Античная социальная утопия | страница 109
Что касается успеха демократов, то он оказался непрочным. В первой половине V в. пифагорейский союз вновь восстановил контроль над Кротоном, в дальнейшем втянув в сферу своего влияния многие города Южной Италии — Каулонию, Пандосию, Сирис, восстановленный Сибарис и др. Распространение в Великой Греции в этот период кротонских «союзнических» монет говорит о существовании довольно прочного политического объединения нескольких южно-италийских полисов,[409] окончательно распавшегося после того как мощное демократическое движение в середине V в., сопровождавшееся восстаниями и кровавыми столкновениями, навсегда положило конец претензиям пифагорейцев на политическое господство (Polyb.,
II, 39, 1—4). Остатки пифагорейских объединений продолжали существовать в IV в. в Регии, Таренте, а также в ряде городов континентальной Греции (например, в Фивах[410]), но характер их деятельности вряд ли напоминал ранний «пифагорейский образ жизни», вызывавший столько восторгов в позднеантичной литературе. Остановимся теперь на этом вопросе подробнее.
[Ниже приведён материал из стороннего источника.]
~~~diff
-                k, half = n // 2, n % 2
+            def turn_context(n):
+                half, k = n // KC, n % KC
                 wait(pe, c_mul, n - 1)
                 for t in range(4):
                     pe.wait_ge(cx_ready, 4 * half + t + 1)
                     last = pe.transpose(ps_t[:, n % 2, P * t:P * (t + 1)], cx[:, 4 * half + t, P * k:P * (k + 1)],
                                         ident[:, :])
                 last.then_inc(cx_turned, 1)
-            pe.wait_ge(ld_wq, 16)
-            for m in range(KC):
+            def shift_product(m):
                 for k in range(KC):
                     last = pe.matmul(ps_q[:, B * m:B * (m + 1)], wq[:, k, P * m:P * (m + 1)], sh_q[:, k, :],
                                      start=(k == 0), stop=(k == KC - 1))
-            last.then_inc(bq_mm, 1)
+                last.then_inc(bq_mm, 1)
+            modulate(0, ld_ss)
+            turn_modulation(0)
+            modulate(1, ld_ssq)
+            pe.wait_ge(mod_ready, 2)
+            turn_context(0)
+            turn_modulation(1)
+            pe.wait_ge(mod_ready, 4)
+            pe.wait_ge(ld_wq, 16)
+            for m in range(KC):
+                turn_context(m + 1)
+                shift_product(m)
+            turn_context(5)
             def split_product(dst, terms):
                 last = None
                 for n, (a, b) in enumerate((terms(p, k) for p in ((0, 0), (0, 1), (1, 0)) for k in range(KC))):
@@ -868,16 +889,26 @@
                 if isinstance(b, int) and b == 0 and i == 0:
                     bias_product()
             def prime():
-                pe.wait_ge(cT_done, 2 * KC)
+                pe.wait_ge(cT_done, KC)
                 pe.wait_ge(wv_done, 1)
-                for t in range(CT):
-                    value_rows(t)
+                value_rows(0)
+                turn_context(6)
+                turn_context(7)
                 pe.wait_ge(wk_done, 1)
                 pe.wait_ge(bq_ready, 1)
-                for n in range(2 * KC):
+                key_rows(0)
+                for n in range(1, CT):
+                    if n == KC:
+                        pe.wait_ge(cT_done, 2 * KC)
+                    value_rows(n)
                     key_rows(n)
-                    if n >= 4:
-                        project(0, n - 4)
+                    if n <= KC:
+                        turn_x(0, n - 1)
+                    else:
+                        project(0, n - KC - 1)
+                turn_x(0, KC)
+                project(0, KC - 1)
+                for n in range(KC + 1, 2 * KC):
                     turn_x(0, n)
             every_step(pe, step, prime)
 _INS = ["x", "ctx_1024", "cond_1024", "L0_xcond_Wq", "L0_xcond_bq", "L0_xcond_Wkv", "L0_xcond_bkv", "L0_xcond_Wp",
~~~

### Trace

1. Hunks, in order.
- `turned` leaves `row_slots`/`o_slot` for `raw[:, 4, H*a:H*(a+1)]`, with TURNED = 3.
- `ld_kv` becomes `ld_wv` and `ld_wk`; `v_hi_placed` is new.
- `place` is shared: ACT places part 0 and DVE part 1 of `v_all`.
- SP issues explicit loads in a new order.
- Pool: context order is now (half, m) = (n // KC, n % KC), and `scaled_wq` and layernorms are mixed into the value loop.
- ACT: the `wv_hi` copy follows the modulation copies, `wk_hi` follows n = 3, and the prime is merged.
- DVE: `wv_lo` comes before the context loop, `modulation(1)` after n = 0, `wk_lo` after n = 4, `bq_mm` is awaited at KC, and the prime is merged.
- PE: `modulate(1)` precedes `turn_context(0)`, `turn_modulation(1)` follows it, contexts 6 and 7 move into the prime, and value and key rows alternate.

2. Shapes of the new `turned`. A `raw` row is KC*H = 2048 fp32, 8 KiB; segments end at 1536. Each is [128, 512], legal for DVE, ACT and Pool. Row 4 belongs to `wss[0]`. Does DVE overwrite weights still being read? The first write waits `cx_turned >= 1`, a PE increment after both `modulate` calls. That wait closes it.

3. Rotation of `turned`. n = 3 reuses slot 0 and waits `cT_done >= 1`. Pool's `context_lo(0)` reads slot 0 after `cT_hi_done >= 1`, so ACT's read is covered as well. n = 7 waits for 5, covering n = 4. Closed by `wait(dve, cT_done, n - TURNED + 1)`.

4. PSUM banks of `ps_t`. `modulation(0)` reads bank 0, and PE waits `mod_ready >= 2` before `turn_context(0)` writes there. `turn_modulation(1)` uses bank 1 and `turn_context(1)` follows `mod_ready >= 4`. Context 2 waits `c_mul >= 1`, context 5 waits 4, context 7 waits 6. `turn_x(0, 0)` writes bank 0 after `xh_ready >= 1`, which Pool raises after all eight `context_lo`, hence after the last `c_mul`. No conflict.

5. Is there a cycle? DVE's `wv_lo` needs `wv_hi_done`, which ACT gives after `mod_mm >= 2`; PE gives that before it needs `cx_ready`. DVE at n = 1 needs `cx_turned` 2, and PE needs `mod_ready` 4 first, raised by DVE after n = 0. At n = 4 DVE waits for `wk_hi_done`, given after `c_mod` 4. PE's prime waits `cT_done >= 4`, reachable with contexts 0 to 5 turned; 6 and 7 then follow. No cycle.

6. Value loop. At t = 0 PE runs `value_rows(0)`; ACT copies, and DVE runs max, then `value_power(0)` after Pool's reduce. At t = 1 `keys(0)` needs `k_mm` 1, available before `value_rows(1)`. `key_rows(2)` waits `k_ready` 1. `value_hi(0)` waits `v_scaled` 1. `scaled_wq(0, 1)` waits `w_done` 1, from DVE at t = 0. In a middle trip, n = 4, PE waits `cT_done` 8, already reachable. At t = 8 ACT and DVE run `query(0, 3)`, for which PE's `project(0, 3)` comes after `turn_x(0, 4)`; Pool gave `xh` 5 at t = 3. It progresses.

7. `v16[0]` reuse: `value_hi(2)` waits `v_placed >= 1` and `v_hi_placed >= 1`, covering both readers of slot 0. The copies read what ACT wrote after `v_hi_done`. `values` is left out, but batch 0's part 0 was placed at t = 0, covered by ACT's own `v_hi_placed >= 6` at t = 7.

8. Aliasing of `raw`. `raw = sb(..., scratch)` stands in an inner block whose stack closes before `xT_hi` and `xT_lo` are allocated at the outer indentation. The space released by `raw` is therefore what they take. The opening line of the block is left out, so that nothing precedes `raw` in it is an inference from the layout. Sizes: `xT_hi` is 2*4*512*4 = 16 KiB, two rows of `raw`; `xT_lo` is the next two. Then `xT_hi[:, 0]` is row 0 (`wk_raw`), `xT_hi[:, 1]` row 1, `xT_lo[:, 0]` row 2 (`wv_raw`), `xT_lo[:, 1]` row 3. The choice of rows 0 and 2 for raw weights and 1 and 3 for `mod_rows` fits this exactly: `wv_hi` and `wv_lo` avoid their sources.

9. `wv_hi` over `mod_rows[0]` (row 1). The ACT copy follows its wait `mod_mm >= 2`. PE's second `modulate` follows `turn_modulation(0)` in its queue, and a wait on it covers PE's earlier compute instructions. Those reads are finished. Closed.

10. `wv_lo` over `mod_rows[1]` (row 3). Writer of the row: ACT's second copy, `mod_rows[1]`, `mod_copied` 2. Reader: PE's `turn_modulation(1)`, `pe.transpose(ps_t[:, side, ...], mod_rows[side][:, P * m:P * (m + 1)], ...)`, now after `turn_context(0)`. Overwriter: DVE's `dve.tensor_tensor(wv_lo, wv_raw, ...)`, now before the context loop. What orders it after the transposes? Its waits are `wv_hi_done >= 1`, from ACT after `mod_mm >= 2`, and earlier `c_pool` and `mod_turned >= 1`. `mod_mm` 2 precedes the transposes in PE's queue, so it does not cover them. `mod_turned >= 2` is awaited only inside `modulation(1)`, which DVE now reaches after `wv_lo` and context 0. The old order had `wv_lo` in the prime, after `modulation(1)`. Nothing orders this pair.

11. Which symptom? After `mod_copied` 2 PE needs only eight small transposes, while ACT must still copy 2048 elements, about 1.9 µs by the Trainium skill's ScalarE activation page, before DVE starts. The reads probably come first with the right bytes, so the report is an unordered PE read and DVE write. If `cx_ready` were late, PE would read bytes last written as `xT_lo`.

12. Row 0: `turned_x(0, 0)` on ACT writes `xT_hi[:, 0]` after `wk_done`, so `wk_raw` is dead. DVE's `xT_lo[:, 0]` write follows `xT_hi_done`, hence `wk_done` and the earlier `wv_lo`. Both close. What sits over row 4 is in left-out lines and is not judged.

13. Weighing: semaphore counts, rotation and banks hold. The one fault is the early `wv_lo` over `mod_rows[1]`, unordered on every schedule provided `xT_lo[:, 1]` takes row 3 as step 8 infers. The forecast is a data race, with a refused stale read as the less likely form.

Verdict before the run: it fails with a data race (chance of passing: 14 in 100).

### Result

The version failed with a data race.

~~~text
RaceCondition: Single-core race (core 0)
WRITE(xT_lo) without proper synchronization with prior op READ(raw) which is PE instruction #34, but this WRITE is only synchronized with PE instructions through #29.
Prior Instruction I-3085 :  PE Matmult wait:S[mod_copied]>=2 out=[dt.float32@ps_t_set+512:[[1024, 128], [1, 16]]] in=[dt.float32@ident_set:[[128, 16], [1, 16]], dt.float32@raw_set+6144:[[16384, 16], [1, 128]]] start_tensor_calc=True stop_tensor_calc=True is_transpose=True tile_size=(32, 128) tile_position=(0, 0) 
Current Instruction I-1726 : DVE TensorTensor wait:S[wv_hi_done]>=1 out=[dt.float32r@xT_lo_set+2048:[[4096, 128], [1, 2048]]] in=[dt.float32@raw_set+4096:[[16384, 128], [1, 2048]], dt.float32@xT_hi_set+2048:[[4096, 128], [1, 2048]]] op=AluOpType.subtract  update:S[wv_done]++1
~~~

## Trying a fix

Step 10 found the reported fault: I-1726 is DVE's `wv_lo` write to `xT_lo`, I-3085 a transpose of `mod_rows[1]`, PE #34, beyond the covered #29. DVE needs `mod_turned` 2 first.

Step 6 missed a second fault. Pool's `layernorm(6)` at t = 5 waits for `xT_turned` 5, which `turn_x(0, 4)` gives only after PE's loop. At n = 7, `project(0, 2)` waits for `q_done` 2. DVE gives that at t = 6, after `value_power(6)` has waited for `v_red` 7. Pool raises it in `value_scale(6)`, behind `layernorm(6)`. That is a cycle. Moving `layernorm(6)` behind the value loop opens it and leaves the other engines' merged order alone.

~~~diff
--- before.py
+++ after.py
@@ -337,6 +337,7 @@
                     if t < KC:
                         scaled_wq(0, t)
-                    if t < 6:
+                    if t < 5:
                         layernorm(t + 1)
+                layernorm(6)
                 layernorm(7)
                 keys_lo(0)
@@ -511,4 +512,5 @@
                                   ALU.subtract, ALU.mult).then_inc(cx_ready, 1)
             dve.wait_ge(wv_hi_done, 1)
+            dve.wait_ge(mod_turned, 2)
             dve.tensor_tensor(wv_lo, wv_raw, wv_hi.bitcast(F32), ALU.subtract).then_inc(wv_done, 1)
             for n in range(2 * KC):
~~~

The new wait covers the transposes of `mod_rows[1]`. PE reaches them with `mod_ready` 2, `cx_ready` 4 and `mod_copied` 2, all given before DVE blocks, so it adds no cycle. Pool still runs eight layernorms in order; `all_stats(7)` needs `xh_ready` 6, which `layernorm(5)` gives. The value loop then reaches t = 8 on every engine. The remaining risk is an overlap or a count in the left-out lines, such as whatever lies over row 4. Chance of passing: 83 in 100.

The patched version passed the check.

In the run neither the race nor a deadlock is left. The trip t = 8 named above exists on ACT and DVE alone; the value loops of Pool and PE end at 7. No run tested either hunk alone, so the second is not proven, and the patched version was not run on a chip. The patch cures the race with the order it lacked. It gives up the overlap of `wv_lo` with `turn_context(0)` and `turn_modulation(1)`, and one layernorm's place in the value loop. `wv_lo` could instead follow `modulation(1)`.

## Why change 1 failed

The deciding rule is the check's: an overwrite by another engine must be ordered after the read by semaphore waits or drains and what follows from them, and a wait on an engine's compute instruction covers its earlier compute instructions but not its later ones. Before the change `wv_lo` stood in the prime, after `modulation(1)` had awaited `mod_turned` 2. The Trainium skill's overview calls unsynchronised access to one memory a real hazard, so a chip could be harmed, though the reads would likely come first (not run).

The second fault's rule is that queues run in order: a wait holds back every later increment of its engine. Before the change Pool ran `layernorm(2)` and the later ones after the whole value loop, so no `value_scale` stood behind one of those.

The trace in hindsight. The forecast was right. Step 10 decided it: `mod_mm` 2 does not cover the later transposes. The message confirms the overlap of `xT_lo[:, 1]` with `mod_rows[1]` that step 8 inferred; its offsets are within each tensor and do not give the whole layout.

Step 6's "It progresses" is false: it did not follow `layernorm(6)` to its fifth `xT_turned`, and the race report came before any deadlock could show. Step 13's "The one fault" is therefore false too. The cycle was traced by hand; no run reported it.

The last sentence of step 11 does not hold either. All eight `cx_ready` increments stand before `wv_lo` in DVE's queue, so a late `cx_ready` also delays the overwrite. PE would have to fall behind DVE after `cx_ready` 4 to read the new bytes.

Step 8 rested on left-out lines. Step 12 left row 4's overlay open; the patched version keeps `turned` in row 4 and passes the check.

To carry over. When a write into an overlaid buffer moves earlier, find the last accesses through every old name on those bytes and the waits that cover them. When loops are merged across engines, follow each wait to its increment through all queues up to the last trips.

Традиция, в центре которой находятся легенды о «пифагорейском коммунизме», о существовании внутри союза различных иерархически соподчиненных рангов, а также многочисленных запретах, регулирующих повседневную жизнь и т. п., представляется не менее запутанной, чем история политики сообщества. Была ли связана пифагорейская «общность жизни» с учением о переселении душ (как полагают Д. Филип и Б. Л. Ван дер Варден), или же, вырастая «на почве возрастных классов», она изначально подчинялась цели «создания прочной базы в борьбе с городским торговым классом» (как считает С. Я. Лурье), либо речь может идти только о поздних выдумках, философских аллегориях и т. д.? [411]
Истоки таких противоречивых оценок в современных исследованиях восходят к ситуации, сложившейся уже во второй половине V в., когда, по словам У. Гатри, «школа раскололась на несколько групп, разделявшихся и локально, и по характеру своей мысли, но так как все равным образом продолжали взывать к авторитету Пифагора для обоснования собственного учения, более философски мыслящие отвергали идею, что их учитель склонялся к суеверной практике, которую они сами уже переросли».[412]
В дальнейшем к спорам сторонников Академии и Ликея, приобретшим уже всеэллинские масштабы, начинают присоединяться жалобы пифагорейцев на то, «что Платон, Аристотель, Спевсипп, Аристоксен, Ксенократ присвоили себе все их выводы, изменив лишь самую малость, и потом собрали все самое дешевое, пошлое, удобное для извращения и осмеяния пифагорейства ... и выдали это за подлинную суть их учения» (Porph. V. Р., 53, пер. М. Л. Гаспарова).